BBM 406: Introduction to Machine Learning
Spring 2016
A scene from the historical Go game where a computer program, Google DeepMind's AlphaGo (white stones), defeated a professional player, Europe's Go champion Fan Hui (black stones), first time ever. Photograph: Google DeepMind
Course Information
Course Description
This is a undergraduate-level introductory course in machine learning (ML) which will give a broad overview of many concepts and algorithms in ML, ranging from supervised learning methods such as support vector machines and decision trees, to unsupervised learning (clustering and factor analysis). The goal is to provide students with a deep understanding of the subject matter and skills to apply these concepts to real world problems.
Time and Location
Lectures: Tuesday at 10:00-10:50 (Room D10) and Thursday at 09:00-10:50 (Room D9)

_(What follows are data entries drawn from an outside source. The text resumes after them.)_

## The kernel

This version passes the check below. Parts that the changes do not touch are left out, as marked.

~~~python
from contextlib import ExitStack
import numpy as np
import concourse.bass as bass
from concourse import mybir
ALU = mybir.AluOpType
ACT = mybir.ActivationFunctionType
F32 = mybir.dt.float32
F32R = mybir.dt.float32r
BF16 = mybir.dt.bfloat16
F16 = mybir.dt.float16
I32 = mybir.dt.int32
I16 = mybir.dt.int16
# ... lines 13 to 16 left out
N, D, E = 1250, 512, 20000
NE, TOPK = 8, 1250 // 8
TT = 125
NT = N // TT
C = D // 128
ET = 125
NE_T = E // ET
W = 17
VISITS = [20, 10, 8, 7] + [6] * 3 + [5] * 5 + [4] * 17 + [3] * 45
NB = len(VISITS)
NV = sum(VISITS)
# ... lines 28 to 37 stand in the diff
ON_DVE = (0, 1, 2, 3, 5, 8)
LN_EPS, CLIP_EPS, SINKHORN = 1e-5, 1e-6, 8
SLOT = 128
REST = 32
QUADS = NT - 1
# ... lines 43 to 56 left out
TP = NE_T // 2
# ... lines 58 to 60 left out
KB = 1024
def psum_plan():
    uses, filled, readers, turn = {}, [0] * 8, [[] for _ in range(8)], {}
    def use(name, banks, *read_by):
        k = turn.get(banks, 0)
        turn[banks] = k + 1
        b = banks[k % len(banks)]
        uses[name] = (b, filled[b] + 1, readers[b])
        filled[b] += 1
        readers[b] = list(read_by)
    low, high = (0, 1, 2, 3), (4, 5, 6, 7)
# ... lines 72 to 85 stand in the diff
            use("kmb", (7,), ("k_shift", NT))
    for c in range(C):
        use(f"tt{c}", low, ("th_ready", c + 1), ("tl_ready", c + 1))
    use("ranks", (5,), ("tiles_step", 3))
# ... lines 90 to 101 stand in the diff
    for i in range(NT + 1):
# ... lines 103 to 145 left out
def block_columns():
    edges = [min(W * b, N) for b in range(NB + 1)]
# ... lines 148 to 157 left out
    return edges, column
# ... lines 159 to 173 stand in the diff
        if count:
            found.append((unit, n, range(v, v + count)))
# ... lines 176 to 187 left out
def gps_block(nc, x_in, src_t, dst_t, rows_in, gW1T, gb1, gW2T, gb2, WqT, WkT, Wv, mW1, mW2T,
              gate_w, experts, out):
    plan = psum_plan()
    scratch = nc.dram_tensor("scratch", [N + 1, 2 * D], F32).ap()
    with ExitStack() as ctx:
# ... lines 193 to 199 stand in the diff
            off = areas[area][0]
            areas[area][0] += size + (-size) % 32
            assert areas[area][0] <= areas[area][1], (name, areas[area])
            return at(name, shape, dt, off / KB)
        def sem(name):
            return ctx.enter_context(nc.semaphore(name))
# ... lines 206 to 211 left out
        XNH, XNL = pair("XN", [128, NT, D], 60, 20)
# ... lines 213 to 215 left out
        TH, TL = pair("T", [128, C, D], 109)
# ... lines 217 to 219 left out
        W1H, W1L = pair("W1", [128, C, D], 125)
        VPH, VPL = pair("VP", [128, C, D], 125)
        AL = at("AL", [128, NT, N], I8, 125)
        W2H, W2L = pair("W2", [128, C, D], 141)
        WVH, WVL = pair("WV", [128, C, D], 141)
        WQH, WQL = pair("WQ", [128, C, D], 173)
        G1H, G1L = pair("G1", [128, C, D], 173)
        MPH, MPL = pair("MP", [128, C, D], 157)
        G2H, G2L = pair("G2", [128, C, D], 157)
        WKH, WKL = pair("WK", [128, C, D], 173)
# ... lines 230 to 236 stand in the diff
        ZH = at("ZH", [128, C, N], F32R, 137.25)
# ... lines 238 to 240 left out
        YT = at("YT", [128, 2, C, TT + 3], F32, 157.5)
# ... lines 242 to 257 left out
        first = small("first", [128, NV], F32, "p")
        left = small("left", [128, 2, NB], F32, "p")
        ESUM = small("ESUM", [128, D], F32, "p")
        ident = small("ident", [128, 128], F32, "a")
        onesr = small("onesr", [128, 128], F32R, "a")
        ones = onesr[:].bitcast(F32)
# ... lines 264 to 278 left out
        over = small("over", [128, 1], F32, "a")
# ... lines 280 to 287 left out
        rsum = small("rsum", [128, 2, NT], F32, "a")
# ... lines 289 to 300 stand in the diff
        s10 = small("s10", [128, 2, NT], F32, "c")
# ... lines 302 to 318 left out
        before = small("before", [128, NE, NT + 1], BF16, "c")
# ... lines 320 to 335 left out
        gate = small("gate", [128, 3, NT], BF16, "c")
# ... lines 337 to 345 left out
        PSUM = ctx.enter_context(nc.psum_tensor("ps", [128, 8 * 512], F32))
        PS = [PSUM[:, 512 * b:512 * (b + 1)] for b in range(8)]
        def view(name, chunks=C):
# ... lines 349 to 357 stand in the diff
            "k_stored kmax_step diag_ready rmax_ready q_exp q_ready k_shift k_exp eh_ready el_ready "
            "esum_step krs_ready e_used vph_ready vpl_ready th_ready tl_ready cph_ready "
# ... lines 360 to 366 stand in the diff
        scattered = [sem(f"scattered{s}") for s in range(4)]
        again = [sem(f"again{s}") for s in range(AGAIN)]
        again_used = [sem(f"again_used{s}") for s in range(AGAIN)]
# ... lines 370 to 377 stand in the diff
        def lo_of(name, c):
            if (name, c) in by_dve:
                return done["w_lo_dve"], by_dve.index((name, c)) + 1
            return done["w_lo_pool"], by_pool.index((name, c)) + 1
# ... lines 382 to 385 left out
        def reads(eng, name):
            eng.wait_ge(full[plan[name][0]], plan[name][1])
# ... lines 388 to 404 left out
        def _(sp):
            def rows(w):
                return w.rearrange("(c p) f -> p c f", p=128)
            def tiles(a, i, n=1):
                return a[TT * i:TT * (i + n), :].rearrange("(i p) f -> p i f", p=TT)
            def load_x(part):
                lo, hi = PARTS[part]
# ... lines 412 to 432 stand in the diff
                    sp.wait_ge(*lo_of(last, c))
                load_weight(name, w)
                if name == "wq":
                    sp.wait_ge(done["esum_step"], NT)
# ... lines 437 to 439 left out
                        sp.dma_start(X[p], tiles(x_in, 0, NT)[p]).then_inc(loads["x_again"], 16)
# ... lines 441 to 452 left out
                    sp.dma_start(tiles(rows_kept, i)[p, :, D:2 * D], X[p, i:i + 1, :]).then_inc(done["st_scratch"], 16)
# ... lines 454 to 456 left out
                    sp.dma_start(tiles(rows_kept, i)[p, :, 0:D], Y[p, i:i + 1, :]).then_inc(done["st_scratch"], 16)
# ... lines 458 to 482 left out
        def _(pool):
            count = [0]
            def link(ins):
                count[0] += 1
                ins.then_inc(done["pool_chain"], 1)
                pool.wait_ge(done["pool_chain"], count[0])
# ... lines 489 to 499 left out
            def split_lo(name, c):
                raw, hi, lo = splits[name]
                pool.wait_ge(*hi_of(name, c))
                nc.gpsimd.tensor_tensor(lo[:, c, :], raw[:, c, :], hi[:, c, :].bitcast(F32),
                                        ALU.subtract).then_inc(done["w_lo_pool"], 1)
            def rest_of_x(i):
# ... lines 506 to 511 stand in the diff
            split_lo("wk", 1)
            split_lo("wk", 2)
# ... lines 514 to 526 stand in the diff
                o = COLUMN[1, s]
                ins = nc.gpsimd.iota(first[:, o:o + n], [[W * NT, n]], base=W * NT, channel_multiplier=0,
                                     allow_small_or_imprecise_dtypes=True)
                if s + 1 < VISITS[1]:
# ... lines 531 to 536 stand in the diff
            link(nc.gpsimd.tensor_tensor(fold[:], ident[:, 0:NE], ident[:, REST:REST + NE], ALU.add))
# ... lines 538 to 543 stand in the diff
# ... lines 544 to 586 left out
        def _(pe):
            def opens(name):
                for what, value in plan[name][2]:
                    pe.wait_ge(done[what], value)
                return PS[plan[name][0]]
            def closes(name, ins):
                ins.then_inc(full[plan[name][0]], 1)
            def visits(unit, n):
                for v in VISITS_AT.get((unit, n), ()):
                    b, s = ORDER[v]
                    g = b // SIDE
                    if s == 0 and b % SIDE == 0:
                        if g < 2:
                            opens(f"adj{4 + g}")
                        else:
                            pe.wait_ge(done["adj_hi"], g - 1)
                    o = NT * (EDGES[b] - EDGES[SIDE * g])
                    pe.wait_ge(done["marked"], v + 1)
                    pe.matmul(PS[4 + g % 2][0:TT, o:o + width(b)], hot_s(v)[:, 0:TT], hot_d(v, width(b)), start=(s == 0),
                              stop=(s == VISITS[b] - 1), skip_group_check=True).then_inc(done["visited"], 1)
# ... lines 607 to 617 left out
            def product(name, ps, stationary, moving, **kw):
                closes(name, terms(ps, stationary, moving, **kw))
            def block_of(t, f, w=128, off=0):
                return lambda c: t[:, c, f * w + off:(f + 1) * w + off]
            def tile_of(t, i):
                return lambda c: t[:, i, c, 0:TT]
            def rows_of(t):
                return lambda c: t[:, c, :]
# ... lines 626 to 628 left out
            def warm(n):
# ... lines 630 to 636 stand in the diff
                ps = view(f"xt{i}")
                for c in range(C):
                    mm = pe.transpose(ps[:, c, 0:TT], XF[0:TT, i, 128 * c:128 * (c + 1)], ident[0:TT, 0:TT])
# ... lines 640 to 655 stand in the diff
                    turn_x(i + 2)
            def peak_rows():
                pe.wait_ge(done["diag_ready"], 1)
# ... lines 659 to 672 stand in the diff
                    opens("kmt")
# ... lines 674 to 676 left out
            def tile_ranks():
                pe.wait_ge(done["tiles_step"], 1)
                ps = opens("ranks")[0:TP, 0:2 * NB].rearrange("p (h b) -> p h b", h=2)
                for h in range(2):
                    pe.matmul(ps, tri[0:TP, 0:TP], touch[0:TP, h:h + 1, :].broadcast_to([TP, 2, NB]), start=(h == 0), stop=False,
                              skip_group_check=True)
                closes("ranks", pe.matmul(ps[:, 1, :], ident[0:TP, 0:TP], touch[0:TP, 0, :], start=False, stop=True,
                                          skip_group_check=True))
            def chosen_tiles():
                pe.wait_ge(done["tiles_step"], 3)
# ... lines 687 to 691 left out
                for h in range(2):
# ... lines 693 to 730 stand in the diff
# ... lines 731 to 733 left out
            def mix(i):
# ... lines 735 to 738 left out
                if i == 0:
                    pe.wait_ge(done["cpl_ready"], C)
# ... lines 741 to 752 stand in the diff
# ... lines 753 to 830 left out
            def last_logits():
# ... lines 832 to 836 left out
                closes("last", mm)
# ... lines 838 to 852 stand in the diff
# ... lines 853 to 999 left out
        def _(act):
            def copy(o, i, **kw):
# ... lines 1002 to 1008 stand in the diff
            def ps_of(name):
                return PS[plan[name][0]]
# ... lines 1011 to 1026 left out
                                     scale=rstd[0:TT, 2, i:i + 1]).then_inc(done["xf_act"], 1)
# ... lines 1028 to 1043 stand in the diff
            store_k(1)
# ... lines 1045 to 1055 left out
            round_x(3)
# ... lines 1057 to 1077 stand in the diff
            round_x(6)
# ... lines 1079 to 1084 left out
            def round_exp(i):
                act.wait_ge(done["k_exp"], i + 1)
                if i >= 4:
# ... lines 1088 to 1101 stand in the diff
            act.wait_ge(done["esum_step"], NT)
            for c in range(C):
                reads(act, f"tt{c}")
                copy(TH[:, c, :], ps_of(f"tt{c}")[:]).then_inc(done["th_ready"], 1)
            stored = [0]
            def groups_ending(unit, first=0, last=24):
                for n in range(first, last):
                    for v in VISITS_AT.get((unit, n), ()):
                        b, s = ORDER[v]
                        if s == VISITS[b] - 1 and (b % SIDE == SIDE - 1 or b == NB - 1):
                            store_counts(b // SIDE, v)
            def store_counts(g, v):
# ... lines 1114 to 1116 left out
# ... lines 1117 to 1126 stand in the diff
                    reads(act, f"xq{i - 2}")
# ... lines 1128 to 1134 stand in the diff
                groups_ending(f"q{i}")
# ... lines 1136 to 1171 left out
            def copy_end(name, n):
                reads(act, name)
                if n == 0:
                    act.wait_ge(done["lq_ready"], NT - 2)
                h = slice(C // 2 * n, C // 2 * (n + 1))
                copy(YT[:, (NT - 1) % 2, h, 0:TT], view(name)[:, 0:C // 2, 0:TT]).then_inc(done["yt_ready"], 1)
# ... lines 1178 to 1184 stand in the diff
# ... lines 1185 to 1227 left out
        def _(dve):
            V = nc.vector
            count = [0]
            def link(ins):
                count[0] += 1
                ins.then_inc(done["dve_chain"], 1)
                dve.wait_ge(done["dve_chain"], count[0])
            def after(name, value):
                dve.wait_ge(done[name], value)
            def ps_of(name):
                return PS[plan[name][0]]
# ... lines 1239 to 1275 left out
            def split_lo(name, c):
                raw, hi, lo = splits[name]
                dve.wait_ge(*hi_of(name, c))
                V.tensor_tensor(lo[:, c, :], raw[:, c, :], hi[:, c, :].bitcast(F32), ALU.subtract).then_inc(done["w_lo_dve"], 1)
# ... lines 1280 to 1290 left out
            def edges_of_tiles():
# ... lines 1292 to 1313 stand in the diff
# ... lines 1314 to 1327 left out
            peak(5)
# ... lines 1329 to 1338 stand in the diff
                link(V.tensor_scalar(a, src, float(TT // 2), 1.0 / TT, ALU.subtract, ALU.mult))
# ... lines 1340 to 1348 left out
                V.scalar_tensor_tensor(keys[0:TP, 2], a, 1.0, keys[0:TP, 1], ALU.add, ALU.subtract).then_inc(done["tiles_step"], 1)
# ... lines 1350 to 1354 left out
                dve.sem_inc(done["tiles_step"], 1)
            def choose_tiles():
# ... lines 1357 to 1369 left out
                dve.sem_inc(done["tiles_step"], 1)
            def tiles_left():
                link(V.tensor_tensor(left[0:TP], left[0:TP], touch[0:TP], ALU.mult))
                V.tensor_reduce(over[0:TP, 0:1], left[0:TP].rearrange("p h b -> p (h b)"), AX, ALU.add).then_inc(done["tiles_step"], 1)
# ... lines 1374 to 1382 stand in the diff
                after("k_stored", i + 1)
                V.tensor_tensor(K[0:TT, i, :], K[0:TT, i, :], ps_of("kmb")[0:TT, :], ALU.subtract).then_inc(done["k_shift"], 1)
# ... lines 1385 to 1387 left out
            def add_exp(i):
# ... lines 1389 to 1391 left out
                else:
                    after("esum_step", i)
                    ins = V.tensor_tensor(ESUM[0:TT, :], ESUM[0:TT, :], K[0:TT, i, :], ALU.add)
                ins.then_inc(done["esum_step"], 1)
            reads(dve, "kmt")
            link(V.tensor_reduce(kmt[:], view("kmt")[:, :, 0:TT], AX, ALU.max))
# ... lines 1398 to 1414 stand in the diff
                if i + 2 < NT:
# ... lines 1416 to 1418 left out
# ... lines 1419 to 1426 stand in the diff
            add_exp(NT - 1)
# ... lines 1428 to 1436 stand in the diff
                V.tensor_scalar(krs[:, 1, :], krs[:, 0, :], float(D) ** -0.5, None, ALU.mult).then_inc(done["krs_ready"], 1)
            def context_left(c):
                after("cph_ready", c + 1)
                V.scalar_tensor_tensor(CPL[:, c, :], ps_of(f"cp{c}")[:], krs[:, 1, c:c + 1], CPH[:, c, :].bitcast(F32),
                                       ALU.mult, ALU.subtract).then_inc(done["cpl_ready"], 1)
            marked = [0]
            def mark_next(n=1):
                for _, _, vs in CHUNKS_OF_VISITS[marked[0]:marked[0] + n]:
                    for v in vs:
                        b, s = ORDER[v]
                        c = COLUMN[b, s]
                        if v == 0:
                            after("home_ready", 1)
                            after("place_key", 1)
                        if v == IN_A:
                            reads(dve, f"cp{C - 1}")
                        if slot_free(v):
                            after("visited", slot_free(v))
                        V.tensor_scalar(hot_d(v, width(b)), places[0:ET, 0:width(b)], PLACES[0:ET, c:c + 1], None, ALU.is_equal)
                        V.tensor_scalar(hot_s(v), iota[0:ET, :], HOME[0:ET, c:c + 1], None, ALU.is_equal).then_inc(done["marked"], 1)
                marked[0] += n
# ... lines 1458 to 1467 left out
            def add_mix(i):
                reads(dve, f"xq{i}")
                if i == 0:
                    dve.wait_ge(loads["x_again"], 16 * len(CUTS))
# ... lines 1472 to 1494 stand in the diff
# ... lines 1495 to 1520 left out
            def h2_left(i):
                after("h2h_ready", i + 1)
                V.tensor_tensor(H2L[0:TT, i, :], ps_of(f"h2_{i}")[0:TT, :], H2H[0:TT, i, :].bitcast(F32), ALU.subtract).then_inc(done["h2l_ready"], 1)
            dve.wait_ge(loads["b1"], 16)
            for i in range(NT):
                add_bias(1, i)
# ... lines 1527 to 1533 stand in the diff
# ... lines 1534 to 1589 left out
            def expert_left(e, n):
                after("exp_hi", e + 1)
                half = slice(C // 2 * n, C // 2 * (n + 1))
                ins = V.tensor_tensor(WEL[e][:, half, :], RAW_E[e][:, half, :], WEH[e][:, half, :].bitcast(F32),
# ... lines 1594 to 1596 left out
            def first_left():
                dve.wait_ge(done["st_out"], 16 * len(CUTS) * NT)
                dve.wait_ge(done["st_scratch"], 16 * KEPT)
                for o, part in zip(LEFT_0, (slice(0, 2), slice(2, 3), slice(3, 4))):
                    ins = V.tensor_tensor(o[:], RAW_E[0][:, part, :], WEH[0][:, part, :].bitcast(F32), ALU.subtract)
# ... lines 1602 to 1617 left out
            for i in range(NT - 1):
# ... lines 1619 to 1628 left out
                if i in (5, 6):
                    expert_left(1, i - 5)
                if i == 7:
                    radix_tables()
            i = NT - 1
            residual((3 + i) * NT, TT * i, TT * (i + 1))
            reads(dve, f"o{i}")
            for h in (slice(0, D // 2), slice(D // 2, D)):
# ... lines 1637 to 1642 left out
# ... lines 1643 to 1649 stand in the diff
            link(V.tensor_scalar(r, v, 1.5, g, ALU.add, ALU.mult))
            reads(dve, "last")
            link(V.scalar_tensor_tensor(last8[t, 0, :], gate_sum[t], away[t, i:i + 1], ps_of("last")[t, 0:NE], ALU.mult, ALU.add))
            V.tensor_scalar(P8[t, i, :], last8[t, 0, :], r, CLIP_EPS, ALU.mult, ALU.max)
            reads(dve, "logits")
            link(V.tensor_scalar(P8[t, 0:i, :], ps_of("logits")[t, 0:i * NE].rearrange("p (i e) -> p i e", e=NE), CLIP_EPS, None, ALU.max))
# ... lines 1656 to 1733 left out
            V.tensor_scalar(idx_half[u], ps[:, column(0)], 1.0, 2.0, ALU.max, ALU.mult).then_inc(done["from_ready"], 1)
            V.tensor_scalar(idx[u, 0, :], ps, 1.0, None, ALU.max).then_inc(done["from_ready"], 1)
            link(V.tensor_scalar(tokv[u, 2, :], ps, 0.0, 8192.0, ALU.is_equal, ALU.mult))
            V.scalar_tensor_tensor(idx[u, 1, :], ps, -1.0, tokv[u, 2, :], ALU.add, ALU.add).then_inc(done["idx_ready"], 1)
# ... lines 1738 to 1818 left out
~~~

Tutorials: Friday at 09:00-10:50 (Room D8)
Course Instructor
Aykut Erdem
Email: | aykut@cs.hacettepe.edu.tr |
Web: | http://web.cs.hacettepe.edu.tr/~aykut |
Office Hour: | By appointment (Send email) |
Teaching Assistants
Aysun Kocak
Email: | aysunkocak@cs.hacettepe.edu.tr |
Office Hour: |
Isil Karabey
Email: | isilkarabey@cs.hacettepe.edu.tr |
Office Hour: |
Communication
The course webpage will be updated regularly throughout the semester with lecture notes, programming and reading assignments and important deadlines. All other course related communications will be carried out through Piazza. Please enroll it by following the link https://piazza.com/hacettepe.edu.tr/spring2016/bbm406.
Pre-requisites
Basic probability, linear algebra and calculus. Good programming skills.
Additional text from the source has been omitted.